Tuesday, January 17, 2006

Course Syllabus

Reading Schedule:
We will be reading our main text, Tales of Genji, throughout the term, with the Pillow Book as counterpoint and embellishment. This schedule of readings gives you an effective way to manage your reading: you will in all likelihood want to read well ahead of the schedule, but if you do follow the schedule as written here you will never be behind the lectures.
The weekly schedule for Genji is divided along some structual seams in the text and requires roughly one hundred pages per week. Especially when one considers that Lady Shikibu was not an Experimental Modernist, and wrote to delight, this is anything but onerous! For me, the experience of reading Genji added to my life's treasures.
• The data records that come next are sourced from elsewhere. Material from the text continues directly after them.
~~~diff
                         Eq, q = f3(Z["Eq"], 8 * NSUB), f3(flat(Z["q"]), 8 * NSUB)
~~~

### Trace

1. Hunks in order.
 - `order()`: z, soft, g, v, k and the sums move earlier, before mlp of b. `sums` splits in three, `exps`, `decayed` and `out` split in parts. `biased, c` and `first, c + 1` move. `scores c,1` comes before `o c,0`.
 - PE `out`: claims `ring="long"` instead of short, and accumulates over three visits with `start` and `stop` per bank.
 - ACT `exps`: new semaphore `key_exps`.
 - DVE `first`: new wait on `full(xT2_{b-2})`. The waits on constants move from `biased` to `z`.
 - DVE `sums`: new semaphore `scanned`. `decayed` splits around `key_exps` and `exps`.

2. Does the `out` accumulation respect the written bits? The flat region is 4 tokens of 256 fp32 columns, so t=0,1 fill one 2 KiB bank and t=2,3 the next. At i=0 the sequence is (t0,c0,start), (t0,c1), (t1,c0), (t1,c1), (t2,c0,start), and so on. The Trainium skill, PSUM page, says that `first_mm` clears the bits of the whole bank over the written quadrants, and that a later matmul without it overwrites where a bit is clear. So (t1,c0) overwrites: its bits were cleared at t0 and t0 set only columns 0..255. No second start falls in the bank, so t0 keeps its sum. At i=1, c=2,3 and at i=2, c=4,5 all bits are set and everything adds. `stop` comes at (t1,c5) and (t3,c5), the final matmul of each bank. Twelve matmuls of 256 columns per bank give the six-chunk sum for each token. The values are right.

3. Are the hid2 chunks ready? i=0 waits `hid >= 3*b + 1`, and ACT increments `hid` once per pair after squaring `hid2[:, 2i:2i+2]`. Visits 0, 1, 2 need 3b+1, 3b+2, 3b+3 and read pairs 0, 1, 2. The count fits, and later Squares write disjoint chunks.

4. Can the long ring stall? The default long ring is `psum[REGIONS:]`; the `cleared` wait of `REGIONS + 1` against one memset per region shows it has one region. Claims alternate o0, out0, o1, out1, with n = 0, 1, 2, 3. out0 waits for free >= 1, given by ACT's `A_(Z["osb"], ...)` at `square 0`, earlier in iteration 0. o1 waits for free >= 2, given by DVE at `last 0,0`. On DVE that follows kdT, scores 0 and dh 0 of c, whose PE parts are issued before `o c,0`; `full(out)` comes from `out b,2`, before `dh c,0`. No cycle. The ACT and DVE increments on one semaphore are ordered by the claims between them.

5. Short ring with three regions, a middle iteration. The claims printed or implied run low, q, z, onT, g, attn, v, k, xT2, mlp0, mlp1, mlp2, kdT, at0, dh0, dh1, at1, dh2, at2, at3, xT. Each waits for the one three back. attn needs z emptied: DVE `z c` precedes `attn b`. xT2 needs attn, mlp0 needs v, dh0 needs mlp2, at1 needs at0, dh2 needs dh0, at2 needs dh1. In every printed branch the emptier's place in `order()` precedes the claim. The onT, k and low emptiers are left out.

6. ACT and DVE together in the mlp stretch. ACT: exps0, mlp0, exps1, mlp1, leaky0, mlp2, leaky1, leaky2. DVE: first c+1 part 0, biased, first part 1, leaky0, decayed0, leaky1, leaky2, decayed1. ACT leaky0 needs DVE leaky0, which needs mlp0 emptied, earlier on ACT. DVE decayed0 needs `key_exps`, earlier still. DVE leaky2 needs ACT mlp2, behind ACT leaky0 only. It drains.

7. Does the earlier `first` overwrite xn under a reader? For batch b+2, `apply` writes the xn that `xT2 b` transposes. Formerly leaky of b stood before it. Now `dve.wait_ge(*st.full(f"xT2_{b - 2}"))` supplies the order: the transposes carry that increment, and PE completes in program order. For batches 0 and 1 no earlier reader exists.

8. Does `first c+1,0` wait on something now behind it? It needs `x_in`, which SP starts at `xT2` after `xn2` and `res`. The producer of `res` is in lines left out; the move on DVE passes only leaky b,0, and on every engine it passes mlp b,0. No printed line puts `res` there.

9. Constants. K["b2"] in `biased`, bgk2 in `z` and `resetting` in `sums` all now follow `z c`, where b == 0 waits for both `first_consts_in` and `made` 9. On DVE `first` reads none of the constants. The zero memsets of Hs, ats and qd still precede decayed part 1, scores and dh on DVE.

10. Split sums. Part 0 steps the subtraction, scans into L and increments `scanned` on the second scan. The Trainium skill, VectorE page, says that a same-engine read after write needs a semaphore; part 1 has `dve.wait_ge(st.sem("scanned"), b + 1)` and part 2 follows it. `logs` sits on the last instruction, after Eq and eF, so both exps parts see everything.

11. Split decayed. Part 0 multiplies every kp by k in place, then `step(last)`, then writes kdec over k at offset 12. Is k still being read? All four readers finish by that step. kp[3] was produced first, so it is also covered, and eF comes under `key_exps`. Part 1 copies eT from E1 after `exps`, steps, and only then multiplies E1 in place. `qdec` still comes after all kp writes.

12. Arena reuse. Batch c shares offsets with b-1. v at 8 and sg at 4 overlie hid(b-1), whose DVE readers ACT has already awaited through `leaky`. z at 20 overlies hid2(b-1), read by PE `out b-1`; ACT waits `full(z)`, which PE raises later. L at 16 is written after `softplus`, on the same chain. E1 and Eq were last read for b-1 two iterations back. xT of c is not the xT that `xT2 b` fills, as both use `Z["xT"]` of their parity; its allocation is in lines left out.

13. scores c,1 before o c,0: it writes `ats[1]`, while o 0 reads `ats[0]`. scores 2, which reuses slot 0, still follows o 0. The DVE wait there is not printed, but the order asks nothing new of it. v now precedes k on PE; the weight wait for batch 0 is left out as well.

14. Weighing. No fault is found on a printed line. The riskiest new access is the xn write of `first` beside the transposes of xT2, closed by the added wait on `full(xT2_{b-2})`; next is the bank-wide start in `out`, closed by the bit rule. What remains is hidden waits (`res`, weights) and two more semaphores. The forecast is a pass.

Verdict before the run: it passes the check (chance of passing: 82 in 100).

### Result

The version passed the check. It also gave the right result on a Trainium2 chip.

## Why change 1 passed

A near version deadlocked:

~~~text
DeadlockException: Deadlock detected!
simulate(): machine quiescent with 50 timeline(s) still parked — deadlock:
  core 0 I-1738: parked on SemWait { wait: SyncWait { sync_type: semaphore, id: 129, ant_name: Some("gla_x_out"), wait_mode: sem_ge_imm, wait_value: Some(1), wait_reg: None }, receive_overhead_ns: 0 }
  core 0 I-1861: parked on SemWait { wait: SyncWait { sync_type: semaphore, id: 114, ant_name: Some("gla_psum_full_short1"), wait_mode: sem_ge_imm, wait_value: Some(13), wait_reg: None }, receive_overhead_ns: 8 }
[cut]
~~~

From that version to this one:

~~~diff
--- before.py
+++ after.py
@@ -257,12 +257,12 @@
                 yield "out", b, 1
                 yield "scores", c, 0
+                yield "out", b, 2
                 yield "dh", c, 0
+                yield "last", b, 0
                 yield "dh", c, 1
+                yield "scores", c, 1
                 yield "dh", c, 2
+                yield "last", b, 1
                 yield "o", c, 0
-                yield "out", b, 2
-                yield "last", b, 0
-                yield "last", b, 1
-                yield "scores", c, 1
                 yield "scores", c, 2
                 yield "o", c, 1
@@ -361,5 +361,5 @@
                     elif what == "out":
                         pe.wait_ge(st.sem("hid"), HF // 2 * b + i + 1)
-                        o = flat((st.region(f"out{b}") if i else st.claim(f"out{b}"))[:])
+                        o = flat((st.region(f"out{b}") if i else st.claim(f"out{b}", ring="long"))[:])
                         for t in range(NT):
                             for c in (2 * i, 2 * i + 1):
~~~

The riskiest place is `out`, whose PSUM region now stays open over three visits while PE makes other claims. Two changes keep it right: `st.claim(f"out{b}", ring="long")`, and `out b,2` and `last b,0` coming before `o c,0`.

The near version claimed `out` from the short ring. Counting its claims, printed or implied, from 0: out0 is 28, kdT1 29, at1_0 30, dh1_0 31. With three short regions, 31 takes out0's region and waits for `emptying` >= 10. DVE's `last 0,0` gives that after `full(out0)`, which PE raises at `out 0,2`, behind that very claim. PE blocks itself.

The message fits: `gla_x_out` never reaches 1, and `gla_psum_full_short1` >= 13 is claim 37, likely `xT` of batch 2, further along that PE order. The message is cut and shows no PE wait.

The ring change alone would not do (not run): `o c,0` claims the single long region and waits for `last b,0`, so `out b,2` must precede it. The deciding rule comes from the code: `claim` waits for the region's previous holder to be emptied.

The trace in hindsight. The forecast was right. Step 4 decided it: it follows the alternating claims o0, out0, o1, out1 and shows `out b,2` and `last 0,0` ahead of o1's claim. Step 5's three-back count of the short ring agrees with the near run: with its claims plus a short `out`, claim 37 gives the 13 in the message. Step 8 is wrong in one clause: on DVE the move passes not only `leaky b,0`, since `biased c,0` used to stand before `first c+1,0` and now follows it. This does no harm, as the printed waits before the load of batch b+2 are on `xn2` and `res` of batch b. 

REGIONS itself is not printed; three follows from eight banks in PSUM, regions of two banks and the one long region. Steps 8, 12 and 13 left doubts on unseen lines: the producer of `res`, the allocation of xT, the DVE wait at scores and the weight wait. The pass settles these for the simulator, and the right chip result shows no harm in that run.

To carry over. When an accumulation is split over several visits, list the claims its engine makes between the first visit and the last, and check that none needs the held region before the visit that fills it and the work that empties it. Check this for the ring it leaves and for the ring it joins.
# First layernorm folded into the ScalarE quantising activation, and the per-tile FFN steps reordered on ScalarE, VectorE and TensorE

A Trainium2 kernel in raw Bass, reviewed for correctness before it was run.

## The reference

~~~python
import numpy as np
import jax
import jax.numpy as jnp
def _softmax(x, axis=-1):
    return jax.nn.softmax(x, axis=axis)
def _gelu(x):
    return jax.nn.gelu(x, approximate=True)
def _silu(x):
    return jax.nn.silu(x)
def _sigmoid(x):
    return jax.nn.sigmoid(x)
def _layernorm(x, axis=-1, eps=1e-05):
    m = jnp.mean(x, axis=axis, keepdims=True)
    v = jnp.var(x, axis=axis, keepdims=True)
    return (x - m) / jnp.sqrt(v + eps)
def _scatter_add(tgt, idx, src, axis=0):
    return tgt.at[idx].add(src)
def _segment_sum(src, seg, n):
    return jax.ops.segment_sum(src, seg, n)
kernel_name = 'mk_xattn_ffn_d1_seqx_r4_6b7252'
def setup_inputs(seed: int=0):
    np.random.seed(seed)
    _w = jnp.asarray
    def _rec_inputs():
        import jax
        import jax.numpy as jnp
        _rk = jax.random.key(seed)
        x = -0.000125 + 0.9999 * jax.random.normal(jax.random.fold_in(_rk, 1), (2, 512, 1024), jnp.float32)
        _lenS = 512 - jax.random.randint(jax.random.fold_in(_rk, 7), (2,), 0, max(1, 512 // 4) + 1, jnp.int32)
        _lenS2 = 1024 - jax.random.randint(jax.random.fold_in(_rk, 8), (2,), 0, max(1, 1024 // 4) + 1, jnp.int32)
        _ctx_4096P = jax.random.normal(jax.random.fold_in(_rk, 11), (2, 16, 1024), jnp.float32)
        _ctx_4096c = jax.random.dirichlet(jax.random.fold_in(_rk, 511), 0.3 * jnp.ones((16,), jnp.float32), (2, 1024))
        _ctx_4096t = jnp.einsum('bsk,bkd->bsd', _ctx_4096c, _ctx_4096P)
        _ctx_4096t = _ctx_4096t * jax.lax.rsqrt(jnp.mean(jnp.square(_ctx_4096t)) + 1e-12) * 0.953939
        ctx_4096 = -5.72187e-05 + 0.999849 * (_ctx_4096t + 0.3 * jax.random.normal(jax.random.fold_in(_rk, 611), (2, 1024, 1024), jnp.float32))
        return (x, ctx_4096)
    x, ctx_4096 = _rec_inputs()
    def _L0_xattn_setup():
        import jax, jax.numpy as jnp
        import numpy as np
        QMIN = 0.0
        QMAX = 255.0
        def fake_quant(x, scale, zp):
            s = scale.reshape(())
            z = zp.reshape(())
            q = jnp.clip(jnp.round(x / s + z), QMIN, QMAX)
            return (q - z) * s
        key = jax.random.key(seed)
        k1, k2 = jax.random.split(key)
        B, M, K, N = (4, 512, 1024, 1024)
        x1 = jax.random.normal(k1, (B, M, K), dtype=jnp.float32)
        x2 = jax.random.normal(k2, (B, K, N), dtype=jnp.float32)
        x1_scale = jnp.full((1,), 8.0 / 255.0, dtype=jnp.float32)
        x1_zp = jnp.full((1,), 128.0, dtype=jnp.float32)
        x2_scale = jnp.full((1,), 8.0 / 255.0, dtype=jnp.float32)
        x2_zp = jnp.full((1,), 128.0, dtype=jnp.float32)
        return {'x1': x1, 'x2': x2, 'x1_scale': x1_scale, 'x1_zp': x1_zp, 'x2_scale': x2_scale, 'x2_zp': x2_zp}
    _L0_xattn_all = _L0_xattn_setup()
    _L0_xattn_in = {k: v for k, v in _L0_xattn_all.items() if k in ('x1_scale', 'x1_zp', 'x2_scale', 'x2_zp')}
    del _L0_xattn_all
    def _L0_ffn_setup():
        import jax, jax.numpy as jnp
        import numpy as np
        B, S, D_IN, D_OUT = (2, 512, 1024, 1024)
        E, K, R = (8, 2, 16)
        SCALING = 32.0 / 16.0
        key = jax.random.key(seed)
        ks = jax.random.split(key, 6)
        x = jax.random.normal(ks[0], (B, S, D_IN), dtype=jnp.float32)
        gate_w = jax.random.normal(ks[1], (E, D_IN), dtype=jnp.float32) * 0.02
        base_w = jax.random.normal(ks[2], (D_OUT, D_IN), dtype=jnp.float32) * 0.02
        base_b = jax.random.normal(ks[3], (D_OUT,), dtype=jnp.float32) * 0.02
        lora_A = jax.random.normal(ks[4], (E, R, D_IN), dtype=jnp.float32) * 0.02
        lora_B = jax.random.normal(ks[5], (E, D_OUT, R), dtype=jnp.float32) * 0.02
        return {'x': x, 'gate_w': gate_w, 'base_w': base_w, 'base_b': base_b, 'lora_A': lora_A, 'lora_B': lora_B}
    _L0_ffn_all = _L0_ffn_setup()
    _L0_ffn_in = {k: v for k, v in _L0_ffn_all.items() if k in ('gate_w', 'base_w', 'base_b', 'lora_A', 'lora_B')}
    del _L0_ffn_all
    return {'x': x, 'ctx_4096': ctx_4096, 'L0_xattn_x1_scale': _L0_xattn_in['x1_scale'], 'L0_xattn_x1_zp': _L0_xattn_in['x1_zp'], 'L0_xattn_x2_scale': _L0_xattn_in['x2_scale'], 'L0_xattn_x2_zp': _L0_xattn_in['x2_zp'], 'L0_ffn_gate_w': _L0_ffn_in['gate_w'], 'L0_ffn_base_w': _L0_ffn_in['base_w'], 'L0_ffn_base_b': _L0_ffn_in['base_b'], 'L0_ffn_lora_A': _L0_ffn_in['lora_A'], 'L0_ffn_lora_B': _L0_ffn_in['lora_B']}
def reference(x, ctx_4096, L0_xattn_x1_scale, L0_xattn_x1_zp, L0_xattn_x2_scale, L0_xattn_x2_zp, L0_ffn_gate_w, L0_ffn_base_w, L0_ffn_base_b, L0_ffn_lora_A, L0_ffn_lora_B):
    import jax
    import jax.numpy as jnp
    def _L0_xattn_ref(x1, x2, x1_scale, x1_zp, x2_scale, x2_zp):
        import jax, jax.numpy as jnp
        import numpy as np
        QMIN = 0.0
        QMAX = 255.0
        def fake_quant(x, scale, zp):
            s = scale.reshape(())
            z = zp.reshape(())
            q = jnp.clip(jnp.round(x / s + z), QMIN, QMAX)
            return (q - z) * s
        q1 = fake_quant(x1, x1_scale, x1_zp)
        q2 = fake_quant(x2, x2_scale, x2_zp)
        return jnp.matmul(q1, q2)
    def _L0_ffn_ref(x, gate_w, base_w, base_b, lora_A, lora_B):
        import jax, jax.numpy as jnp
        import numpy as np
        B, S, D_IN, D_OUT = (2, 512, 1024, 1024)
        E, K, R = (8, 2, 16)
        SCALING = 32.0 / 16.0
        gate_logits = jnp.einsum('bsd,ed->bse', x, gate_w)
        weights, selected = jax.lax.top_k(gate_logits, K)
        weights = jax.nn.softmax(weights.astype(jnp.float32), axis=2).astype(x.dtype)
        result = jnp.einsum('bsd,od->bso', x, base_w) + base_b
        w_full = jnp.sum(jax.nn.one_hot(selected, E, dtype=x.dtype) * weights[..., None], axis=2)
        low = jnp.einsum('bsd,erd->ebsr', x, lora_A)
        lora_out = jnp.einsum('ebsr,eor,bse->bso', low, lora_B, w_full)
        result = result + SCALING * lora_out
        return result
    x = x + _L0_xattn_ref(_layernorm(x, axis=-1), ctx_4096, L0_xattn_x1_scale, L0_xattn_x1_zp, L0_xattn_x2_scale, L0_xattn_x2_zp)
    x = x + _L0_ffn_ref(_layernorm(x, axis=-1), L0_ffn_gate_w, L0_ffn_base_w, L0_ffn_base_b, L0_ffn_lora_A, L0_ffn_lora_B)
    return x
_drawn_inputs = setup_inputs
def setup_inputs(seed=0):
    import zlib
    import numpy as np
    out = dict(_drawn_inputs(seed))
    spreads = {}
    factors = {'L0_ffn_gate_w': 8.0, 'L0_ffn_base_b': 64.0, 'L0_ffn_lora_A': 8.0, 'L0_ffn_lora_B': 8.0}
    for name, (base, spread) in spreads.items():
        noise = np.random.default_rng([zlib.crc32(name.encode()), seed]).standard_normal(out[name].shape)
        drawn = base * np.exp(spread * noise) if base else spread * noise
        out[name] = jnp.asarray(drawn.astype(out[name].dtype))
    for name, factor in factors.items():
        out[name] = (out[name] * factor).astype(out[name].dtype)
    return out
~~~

Week One: January 10th & 12th
Genji: Ch 1
Pillow Book: Sec. 1
Week Two: January 17th & 19th
Genji: Ch. 2-4
Pillow Book: Sec 2-8

Week Three: January 24th & 26th
Genji: Ch. 5-9
Pillow Book: Sec. 9-49
Week Four: January 31st & February 2nd
Genji: Ch. 10-14
Pillow Book: Sec. 50-99

Week Five: February 7th & 9th
Genji: Ch. 15-21
Pillow Book: Sec. 100-149
Week Six: February 14th & 16th
Genji: Ch. 22-31
Pillow Book: Sec. 150-185

Week Seven: February 23rd
Genji: Ch. 32-35
Week Eight: February 28th & March 2nd
Genji: Ch. 36-41
Week Nine: March 7th & 9th
Genji: Ch. 42-46

Week Ten: March 14th & March 16th
Genji: Ch. 47-50

Week Eleven: March 21st & March 23rd
Genji: Ch. 51-54

Week Twelve: March 28th & March 30th
Masks: (Read all)
Week Thirteen: April 3rd & 5th
Masks (con't.) & course reflections.

See support material available on Library Reserve.

Assignment Deadlines.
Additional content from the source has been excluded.